Mata dunia menyoroti Iran hari ini. Pemilihan presiden Iran akan sangat penting dalam menentukan arah kebijakan luar negeri Teheran.

Penulis: Malvyandie Haryadi
zoom-in Pilpres Iran Digelar Hari Ini, 3 Calon Bersaing Ketat, Siapa yang Paling Berpeluang Menang?
Kolase Tribunnews
Di antara enam kandidat dalam pemilihan presiden awal mendatang, tiga kandidat terdepan telah muncul: Mohammad Bagher Ghalibaf, Saeed Jalili, dan Masoud Pezeshkian. 

TRIBUNNEWS.COM, TEHERAN - Pemilihan presiden Iran akan digelar hari ini, Jumat 28 Juni 2024. Apakah hasilnya akan berdampak pada kebijakan luar negeri Iran?

Mata dunia menyoroti Iran hari ini. Pemilihan presiden Iran akan sangat penting dalam menentukan arah kebijakan luar negeri Teheran, karena para kandidat mengusulkan strategi berbeda untuk keterlibatan global hingga negosiasi nuklir.

Meskipun Pemimpin Agung Iran Ali Khamenei pada akhirnya menentukan prioritas strategis negaranya, lima pemerintahan terpilih sejak masa kepemimpinannya dimulai pada tahun 1989 telah secara signifikan mempengaruhi kebijakan dalam dan luar negeri melalui wacana dan pendekatan yang berbeda-beda.

Ulasan di bawah ini didasarkan pada tulisan Vali Kaleji, pakar hubungan internasional yang berbasis di Teheran, Iran. Ia juga memegang gelar Ph.D. dalam Studi Regional, Asia Tengah dan Studi Kaukasia.

Presiden masa lalu dan kebijakan luar negeri

Ali Akbar Hashemi Rafsanjani (1989–1997) fokus pada rekonstruksi pascaperang, meningkatkan hubungan dengan Arab dan negara-negara tetangga lainnya, dan mengawasi “Dialog Kritis” dengan UE.

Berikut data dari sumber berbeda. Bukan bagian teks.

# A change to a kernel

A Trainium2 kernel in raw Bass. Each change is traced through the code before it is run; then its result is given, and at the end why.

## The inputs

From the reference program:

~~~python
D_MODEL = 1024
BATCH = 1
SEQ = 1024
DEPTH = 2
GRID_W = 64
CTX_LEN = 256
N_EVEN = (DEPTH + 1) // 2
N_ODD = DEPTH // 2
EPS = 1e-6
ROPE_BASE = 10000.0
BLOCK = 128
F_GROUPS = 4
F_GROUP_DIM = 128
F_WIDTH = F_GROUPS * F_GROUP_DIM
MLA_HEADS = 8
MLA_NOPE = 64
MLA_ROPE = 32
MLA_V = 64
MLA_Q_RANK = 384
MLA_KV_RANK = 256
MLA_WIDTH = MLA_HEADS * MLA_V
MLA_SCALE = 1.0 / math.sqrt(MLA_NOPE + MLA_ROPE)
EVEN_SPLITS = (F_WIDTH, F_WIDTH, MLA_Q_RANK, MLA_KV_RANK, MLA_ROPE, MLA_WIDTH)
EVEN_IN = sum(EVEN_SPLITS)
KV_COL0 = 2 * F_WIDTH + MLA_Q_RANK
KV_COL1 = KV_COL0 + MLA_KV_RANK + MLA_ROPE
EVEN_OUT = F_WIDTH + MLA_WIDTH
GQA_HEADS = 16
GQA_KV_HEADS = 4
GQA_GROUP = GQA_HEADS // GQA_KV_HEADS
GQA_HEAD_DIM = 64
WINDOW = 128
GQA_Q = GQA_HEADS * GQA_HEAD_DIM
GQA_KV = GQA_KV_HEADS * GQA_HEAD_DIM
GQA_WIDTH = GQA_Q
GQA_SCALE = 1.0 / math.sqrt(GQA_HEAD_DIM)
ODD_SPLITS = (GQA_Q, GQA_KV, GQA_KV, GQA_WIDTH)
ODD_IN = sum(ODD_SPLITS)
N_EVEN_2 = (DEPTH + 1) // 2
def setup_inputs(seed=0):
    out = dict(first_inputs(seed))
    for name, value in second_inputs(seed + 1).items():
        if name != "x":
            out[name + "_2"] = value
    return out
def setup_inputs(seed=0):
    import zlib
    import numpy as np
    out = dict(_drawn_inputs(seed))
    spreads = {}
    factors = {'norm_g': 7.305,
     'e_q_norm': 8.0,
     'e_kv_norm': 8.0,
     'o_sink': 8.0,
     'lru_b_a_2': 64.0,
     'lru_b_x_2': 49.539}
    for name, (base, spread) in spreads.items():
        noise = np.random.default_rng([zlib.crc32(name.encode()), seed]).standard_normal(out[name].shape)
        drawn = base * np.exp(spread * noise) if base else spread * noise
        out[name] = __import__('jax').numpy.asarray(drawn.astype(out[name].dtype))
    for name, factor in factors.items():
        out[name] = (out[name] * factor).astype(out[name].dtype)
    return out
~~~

Pendekatannya yang konservatif namun moderat bertujuan untuk menstabilkan Iran setelah perang Iran-Irak yang menghancurkan, mendorong pembangunan ekonomi dan kerja sama regional.

BERITA REKOMENDASI

Mengikuti Rafsanjani, presiden reformis Mohammad Khatami (1997–2005) mengambil alih kepemimpinan, dengan tujuan untuk membuka Iran secara politik dan sosial serta mengurangi ketegangan dengan Eropa dan AS melalui inisiatif “dialog antar peradaban”.

Masa jabatannya menunjukkan kebijakan dalam negeri yang lebih liberal dan upaya untuk melibatkan negara-negara barat secara diplomatis.

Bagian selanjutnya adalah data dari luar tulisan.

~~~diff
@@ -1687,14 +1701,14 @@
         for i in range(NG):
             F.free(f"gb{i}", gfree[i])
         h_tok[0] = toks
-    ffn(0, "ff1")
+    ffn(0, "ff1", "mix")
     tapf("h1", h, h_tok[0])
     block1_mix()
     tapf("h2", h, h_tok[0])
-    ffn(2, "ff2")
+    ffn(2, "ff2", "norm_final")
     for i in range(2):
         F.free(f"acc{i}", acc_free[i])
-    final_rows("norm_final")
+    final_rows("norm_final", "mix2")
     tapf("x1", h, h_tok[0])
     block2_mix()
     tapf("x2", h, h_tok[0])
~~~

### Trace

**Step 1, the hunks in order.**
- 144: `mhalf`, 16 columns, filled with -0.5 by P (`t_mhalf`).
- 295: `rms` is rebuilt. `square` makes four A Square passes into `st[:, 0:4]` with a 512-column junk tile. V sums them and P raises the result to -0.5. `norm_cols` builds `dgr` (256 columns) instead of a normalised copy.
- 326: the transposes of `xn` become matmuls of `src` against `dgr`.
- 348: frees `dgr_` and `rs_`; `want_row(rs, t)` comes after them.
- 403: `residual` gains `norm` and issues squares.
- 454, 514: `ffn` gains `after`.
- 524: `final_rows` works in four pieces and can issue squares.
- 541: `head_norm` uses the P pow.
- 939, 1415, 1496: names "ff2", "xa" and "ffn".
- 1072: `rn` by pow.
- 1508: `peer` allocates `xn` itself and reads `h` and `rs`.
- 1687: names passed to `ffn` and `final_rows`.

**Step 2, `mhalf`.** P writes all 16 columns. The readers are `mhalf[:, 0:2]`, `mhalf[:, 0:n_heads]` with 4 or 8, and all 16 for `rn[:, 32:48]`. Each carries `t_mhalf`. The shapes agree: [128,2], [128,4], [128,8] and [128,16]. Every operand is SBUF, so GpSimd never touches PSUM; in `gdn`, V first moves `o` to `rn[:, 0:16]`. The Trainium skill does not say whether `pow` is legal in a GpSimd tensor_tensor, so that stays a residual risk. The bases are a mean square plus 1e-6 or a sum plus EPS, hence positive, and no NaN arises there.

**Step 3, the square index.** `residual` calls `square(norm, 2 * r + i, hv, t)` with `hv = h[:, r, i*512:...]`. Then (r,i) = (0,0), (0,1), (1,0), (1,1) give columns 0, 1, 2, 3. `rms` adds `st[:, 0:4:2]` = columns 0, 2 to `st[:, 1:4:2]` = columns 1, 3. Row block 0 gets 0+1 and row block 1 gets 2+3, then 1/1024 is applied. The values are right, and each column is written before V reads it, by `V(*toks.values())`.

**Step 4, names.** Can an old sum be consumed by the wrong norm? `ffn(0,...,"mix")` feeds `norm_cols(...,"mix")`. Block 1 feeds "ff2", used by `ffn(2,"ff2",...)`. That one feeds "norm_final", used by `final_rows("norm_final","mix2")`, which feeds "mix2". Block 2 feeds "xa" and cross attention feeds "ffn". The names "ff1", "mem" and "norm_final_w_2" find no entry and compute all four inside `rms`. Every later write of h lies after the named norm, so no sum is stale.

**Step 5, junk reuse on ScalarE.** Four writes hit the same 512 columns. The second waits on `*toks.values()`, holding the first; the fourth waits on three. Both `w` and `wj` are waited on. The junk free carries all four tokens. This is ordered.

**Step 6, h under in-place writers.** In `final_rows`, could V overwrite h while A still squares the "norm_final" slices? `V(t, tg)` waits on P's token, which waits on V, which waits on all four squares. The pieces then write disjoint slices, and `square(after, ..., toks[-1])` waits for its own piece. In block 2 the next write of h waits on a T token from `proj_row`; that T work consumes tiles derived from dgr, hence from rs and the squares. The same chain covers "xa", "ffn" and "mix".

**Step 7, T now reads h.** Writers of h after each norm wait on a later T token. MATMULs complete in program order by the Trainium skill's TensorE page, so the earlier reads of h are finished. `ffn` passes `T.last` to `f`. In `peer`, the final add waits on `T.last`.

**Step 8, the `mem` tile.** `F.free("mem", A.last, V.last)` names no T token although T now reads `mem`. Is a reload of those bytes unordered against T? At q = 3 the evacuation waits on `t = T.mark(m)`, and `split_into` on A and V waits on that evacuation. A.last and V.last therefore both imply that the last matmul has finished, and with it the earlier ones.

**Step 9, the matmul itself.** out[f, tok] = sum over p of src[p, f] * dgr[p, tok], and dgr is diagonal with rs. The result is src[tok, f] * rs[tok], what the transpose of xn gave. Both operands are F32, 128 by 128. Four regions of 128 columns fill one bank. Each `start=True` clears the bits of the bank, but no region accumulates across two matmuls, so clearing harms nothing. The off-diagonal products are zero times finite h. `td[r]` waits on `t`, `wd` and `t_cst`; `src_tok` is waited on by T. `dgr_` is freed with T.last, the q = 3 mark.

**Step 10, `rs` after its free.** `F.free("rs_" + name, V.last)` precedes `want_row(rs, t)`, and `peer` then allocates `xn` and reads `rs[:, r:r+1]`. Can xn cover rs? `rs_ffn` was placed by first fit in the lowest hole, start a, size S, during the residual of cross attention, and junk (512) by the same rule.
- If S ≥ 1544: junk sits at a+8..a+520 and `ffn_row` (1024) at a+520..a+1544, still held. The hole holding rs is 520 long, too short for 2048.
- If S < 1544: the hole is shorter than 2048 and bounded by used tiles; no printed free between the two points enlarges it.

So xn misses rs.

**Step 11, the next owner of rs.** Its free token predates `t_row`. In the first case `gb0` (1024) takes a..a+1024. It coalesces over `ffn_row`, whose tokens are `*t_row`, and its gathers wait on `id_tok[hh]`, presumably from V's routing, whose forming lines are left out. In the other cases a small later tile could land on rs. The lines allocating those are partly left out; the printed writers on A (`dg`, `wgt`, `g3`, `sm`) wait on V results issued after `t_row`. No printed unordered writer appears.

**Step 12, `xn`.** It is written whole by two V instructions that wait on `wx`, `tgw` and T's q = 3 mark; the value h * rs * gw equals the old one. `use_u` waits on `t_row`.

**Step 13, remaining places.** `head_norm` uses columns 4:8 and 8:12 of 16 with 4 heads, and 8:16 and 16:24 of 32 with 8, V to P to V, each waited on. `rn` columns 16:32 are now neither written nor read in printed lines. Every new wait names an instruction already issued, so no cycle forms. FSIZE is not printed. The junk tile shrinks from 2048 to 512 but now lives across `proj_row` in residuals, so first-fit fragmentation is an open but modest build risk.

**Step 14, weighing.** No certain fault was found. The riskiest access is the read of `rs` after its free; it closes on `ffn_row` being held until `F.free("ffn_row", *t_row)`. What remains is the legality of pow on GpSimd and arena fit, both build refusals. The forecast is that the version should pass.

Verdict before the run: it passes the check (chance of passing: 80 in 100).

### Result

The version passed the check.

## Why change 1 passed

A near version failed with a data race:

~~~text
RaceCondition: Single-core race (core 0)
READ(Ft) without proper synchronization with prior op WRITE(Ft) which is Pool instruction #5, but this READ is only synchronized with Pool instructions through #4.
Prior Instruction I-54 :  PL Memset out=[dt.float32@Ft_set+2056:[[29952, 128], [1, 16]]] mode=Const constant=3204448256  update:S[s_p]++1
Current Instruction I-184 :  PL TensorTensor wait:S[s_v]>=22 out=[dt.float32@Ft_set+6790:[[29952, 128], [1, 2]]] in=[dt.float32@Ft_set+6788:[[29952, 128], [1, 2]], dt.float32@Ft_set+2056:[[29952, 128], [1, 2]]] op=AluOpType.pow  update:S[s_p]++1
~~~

Mahmoud Ahmadinejad (2005–2013) adalah kebalikan dari Khatami dalam bidang kebijakan luar negeri.

Bersikukuh pada hak kedaulatan Iran untuk memperkaya uranium, masa kepresidenannya ditandai dengan meningkatnya konfrontasi dengan negara-negara barat.

Kepresidenan Ahmadinejad berujung pada sanksi Dewan Keamanan PBB dan menjadi awal dari poros strategis menuju Rusia dan Tiongkok dengan kebijakan “melihat ke timur”, menjauhi keterlibatan negara-negara barat.


Ketika Hassan Rouhani (2013–2021) terpilih sebagai presiden, kebijakan dalam dan luar negeri Iran kembali berubah, cenderung ke arah liberalisme sosial dan politik – meskipun tidak sampai pada tingkat Khatami – dan menganut “Interaksi Konstruktif,” sebuah kebijakan yang berupaya menyeimbangkan pengaruh Timur. dan kekuatan barat.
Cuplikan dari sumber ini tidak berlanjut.